╔══

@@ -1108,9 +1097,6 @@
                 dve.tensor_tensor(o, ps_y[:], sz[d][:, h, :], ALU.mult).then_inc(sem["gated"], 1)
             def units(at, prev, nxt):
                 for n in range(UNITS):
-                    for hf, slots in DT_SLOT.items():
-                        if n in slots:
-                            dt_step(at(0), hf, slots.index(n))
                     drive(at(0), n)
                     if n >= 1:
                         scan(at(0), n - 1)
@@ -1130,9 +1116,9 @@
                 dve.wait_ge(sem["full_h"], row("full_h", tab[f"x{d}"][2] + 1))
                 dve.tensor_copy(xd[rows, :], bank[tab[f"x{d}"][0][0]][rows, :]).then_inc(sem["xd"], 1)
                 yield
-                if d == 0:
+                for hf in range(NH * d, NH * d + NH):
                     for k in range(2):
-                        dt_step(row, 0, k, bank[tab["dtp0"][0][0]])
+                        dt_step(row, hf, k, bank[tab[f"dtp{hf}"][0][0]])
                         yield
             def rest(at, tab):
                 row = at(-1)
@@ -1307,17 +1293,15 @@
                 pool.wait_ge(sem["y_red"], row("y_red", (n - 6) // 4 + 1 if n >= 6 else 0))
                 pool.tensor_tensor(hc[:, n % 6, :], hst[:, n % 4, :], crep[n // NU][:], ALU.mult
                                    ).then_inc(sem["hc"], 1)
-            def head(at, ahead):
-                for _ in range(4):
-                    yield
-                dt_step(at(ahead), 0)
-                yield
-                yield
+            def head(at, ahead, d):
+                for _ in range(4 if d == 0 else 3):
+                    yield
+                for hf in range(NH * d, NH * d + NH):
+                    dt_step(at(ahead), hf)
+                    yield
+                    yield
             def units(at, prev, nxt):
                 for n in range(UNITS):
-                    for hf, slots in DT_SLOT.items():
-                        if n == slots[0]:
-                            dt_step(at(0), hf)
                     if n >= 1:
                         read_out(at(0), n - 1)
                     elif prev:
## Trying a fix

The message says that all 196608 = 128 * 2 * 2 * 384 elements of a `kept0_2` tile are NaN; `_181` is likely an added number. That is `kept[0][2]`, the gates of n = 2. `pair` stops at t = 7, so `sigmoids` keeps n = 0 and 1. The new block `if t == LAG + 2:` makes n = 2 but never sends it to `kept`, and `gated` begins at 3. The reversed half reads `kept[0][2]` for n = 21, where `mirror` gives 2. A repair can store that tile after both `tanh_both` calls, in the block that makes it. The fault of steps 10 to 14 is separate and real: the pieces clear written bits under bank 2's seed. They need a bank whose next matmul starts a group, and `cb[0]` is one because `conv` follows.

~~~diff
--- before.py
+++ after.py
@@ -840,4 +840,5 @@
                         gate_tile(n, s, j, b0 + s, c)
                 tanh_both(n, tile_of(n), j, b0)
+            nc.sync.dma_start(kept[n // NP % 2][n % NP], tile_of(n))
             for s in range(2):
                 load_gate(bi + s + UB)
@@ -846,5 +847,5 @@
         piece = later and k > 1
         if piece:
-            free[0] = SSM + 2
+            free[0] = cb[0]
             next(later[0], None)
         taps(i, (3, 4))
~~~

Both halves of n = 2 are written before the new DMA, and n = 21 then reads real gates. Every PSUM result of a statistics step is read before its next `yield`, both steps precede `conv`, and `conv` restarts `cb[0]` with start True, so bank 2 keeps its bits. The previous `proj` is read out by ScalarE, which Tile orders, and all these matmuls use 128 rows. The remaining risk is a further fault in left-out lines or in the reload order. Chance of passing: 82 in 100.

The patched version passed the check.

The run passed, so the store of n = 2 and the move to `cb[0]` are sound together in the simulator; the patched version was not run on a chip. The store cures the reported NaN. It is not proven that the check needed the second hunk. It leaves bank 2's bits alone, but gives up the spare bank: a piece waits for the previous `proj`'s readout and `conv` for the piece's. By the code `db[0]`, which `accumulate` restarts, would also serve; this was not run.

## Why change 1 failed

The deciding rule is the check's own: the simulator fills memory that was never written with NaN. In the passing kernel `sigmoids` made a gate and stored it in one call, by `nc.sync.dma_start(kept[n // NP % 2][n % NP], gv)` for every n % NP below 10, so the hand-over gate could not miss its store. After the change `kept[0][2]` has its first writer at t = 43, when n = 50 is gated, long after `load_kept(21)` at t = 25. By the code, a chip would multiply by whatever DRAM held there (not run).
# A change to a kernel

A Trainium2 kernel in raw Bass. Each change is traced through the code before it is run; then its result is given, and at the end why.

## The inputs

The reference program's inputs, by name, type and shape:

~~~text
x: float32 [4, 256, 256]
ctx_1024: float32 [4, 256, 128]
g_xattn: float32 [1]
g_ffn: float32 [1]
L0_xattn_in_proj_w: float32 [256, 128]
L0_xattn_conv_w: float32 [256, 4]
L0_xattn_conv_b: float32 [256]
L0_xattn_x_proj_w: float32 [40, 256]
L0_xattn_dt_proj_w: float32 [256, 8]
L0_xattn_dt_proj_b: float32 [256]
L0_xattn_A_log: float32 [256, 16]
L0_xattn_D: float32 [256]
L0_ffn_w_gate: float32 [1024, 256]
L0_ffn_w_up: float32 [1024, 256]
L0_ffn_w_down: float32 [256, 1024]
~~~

╚══

What is required: Each record above must be given again exactly.

Result of this exercise:
@@ -1108,9 +1097,6 @@
                 dve.tensor_tensor(o, ps_y[:], sz[d][:, h, :], ALU.mult).then_inc(sem["gated"], 1)
             def units(at, prev, nxt):
                 for n in range(UNITS):
-                    for hf, slots in DT_SLOT.items():
-                        if n in slots:
-                            dt_step(at(0), hf, slots.index(n))
                     drive(at(0), n)
                     if n >= 1:
                         scan(at(0), n - 1)
@@ -1130,9 +1116,9 @@
                 dve.wait_ge(sem["full_h"], row("full_h", tab[f"x{d}"][2] + 1))
                 dve.tensor_copy(xd[rows, :], bank[tab[f"x{d}"][0][0]][rows, :]).then_inc(sem["xd"], 1)
                 yield
-                if d == 0:
+                for hf in range(NH * d, NH * d + NH):
                     for k in range(2):
-                        dt_step(row, 0, k, bank[tab["dtp0"][0][0]])
+                        dt_step(row, hf, k, bank[tab[f"dtp{hf}"][0][0]])
                         yield
             def rest(at, tab):
                 row = at(-1)
@@ -1307,17 +1293,15 @@
                 pool.wait_ge(sem["y_red"], row("y_red", (n - 6) // 4 + 1 if n >= 6 else 0))
                 pool.tensor_tensor(hc[:, n % 6, :], hst[:, n % 4, :], crep[n // NU][:], ALU.mult
                                    ).then_inc(sem["hc"], 1)
-            def head(at, ahead):
-                for _ in range(4):
-                    yield
-                dt_step(at(ahead), 0)
-                yield
-                yield
+            def head(at, ahead, d):
+                for _ in range(4 if d == 0 else 3):
+                    yield
+                for hf in range(NH * d, NH * d + NH):
+                    dt_step(at(ahead), hf)
+                    yield
+                    yield
             def units(at, prev, nxt):
                 for n in range(UNITS):
-                    for hf, slots in DT_SLOT.items():
-                        if n == slots[0]:
-                            dt_step(at(0), hf)
                     if n >= 1:
                         read_out(at(0), n - 1)
                     elif prev:
## Trying a fix

The message says that all 196608 = 128 * 2 * 2 * 384 elements of a `kept0_2` tile are NaN; `_181` is likely an added number. That is `kept[0][2]`, the gates of n = 2. `pair` stops at t = 7, so `sigmoids` keeps n = 0 and 1. The new block `if t == LAG + 2:` makes n = 2 but never sends it to `kept`, and `gated` begins at 3. The reversed half reads `kept[0][2]` for n = 21, where `mirror` gives 2. A repair can store that tile after both `tanh_both` calls, in the block that makes it. The fault of steps 10 to 14 is separate and real: the pieces clear written bits under bank 2's seed. They need a bank whose next matmul starts a group, and `cb[0]` is one because `conv` follows.

~~~diff
--- before.py
+++ after.py
@@ -840,4 +840,5 @@
                         gate_tile(n, s, j, b0 + s, c)
                 tanh_both(n, tile_of(n), j, b0)
+            nc.sync.dma_start(kept[n // NP % 2][n % NP], tile_of(n))
             for s in range(2):
                 load_gate(bi + s + UB)
@@ -846,5 +847,5 @@
         piece = later and k > 1
         if piece:
-            free[0] = SSM + 2
+            free[0] = cb[0]
             next(later[0], None)
         taps(i, (3, 4))
~~~

Both halves of n = 2 are written before the new DMA, and n = 21 then reads real gates. Every PSUM result of a statistics step is read before its next `yield`, both steps precede `conv`, and `conv` restarts `cb[0]` with start True, so bank 2 keeps its bits. The previous `proj` is read out by ScalarE, which Tile orders, and all these matmuls use 128 rows. The remaining risk is a further fault in left-out lines or in the reload order. Chance of passing: 82 in 100.

The patched version passed the check.

The run passed, so the store of n = 2 and the move to `cb[0]` are sound together in the simulator; the patched version was not run on a chip. The store cures the reported NaN. It is not proven that the check needed the second hunk. It leaves bank 2's bits alone, but gives up the spare bank: a piece waits for the previous `proj`'s readout and `conv` for the piece's. By the code `db[0]`, which `accumulate` restarts, would also serve; this was not run.

## Why change 1 failed

The deciding rule is the check's own: the simulator fills memory that was never written with NaN. In the passing kernel `sigmoids` made a gate and stored it in one call, by `nc.sync.dma_start(kept[n // NP % 2][n % NP], gv)` for every n % NP below 10, so the hand-over gate could not miss its store. After the change `kept[0][2]` has its first writer at t = 43, when n = 50 is gated, long after `load_kept(21)` at t = 25. By the code, a chip would multiply by whatever DRAM held there (not run).
# A change to a kernel

A Trainium2 kernel in raw Bass. Each change is traced through the code before it is run; then its result is given, and at the end why.

## The inputs

The reference program's inputs, by name, type and shape:

~~~text
x: float32 [4, 256, 256]
ctx_1024: float32 [4, 256, 128]
g_xattn: float32 [1]
g_ffn: float32 [1]
L0_xattn_in_proj_w: float32 [256, 128]
L0_xattn_conv_w: float32 [256, 4]
L0_xattn_conv_b: float32 [256]
L0_xattn_x_proj_w: float32 [40, 256]
L0_xattn_dt_proj_w: float32 [256, 8]
L0_xattn_dt_proj_b: float32 [256]
L0_xattn_A_log: float32 [256, 16]
L0_xattn_D: float32 [256]
L0_ffn_w_gate: float32 [1024, 256]
L0_ffn_w_up: float32 [1024, 256]
L0_ffn_w_down: float32 [256, 1024]
~~~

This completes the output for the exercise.